You can do it backward: every matrix $C \in \mathbb{R}_{++}^p$ (the set of all symmetric $p \times p$ PSD matrices) can be decomposed as
$C=O^{T}DO$ where $O$ is an orthonormal matrix
To get $O$, first generate a random basis $(v_1,...,v_p)$ (where $v_i$ are random vectors, typically in $(-1,1)$). From there, use the Gram-Schmidt orthogonalization process to get $(u_1,....,u_p)=O$
$R$ has a number of packages that can do the G-S orthogonalization of a random basis efficiently, that is even for large dimensions, for example the 'far' package. Although you will find the G-S algorithm on wiki, it's probably better not to re-invent the wheel and go for a matlab implementation (one surely exists, i just can't recommend any).
Finally, $D$ is a diagonal matrices whose elements are all positive (this is, again, easy to generate: generate $p$ random numbers, square them, sort them and place them unto the diagonal of a identity $p$ by $p$ matrix).
I have first provided what I now believe is a sub-optimal answer; therefore I edited my answer to start with a better suggestion.
Using vine method
In this thread: How to efficiently generate random positive-semidefinite correlation matrices? -- I described and provided the code for two efficient algorithms of generating random correlation matrices. Both come from a paper by Lewandowski, Kurowicka, and Joe (2009).
Please see my answer there for a lot of figures and matlab code. Here I would only like to say that the vine method allows to generate random correlation matrices with any distribution of partial correlations (note the word "partial") and can be used to generate correlation matrices with large off-diagonal values. Here is the relevant figure from that thread:
The only thing that changes between subplots, is one parameter that controls how much the distribution of partial correlations is concentrated around $\pm 1$. As OP was asking for an approximately normal distribution off-diagonal, here is the plot with histograms of the off-diagonal elements (for the same matrices as above):
I think this distributions are reasonably "normal", and one can see how the standard deviation gradually increases. I should add that the algorithm is very fast. See linked thread for the details.
My original answer
A straight-forward modification of your method might do the trick (depending on how close you want the distribution to be to normal). This answer was inspired by @cardinal's comments above and by @psarka's answer to my own question How to generate a large full-rank random correlation matrix with some strong correlations present?
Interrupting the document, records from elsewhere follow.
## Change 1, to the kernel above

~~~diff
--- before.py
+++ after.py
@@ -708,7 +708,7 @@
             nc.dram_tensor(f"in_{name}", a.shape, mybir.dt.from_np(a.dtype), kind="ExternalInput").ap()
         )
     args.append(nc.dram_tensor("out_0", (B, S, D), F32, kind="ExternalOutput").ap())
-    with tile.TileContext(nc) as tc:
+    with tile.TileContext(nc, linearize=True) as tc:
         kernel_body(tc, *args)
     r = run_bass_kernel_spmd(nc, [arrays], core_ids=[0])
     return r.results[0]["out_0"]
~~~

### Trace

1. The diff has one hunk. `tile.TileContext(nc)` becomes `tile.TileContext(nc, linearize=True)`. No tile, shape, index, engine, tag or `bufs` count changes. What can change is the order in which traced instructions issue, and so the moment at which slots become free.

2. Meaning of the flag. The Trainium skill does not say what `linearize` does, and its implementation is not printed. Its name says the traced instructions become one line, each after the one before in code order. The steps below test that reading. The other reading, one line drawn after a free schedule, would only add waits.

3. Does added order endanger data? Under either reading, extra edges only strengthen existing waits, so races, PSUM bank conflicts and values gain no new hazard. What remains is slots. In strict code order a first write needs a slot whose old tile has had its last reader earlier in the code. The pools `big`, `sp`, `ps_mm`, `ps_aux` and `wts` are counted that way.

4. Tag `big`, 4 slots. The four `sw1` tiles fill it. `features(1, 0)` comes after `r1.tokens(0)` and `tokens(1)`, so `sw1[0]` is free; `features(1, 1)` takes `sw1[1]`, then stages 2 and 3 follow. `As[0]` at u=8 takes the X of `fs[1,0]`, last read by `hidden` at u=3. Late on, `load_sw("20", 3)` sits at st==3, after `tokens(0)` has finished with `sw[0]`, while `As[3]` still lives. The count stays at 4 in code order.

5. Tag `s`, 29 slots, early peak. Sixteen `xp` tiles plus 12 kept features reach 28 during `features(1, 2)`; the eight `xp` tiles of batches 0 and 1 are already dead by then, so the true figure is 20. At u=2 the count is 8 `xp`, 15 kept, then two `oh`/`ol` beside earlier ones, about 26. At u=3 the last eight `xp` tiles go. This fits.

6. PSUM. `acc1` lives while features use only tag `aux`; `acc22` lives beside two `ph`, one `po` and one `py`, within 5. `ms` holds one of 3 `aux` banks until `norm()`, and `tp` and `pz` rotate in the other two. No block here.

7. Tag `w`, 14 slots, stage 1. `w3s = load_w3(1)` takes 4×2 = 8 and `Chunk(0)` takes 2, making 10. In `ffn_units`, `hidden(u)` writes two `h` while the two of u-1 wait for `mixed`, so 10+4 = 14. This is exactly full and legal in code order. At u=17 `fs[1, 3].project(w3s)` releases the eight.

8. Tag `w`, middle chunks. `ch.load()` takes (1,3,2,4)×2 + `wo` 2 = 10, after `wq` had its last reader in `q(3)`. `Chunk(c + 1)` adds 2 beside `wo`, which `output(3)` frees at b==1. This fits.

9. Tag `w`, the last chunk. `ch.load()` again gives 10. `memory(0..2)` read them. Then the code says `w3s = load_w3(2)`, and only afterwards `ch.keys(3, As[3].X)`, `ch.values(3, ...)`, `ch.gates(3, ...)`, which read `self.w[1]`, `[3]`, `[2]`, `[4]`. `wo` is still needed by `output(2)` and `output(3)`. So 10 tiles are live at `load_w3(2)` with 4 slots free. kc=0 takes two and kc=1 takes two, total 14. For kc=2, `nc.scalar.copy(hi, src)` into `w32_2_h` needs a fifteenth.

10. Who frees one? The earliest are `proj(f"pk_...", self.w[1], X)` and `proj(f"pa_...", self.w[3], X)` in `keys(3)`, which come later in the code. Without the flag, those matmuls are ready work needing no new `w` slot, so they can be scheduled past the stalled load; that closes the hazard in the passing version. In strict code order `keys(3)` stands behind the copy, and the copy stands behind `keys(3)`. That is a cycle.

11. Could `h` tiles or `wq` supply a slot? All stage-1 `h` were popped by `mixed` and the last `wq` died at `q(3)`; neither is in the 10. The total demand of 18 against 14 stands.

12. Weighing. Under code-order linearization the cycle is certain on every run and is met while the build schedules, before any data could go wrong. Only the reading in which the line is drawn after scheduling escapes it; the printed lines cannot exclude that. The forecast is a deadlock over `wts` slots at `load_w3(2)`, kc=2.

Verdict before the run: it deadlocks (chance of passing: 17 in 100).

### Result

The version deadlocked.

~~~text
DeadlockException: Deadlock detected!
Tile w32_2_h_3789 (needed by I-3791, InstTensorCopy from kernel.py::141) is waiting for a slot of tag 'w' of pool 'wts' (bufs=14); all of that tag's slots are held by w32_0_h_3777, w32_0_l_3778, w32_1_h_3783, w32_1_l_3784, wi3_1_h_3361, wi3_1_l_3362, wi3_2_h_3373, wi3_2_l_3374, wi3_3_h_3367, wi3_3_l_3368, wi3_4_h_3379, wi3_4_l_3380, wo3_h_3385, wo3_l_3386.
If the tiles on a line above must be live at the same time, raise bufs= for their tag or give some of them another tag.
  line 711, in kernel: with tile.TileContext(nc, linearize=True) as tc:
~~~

The trick is to make samples of your $\mathbf X$ correlated (not features, but samples). Here is an example: I generate random matrix $\mathbf X$ of $1000 \times 100$ size (all elements from standard normal), and then add a random number from $[-a/2, a/2]$ to each row, for $a=0,1,2,5$. For $a=0$ the correlation matrix $\mathbf X^\top \mathbf X$ (after standardizing the features) will have off-diagonal elements approximately normally distributed with standard deviation $1/\sqrt{1000}$. For $a>0$, I compute correlation matrix without centering the variables (this preserves the inserted correlations), and the standard deviation of the off-diagonal elements grow with $a$ as shown on this figure (rows correspond to $a=0,1,2,5$):
All these matrices are of course positive definite. Here is the matlab code:
offsets = [0 1 2 5];
n = 1000;
p = 100;
rng(42) %// random seed
figure
for offset = 1:length(offsets)
X = randn(n,p);
for i=1:p
X(:,i) = X(:,i) + (rand-0.5) * offsets(offset);
end
C = 1/(n-1)*transpose(X)*X; %// covariance matrix (non-centred!)
%// convert to correlation
d = diag(C);
C = diag(1./sqrt(d))*C*diag(1./sqrt(d));
%// displaying C
subplot(length(offsets),3,(offset-1)*3+1)
imagesc(C, [-1 1])
%// histogram of the off-diagonal elements
subplot(length(offsets),3,(offset-1)*3+2)
offd = C(logical(ones(size(C))-eye(size(C))));
hist(offd)
xlim([-1 1])
%// QQ-plot to check the normality
subplot(length(offsets),3,(offset-1)*3+3)
qqplot(offd)
%// eigenvalues
eigv = eig(C);
display([num2str(min(eigv),2) ' ... ' num2str(max(eigv),2)])
end
The output of this code (minimum and maximum eigenvalues) is:
0.51 ... 1.7
0.44 ... 8.6
0.32 ... 22
0.1 ... 48
Best Answer
In case anyone also has this problem, I think I found a solution that works for me:
I simulate one correlation matrix, duplicate it and then randomize some values in the duplicate, resulting in the second "condition" matrix. To get this new matrix to be positive semi-definite as well, I use the R function
nearPD()
in theMatrix
package.nearPD()
finds the nearest positive semi-definite by adjusting all values slightly till a result is found that fulfills the criteria. This doesn't give me exactly what I wanted (since all values are adjusted in the new matrix, they don't match exactly with the values in the original matrix) but it's close enough to work in my case.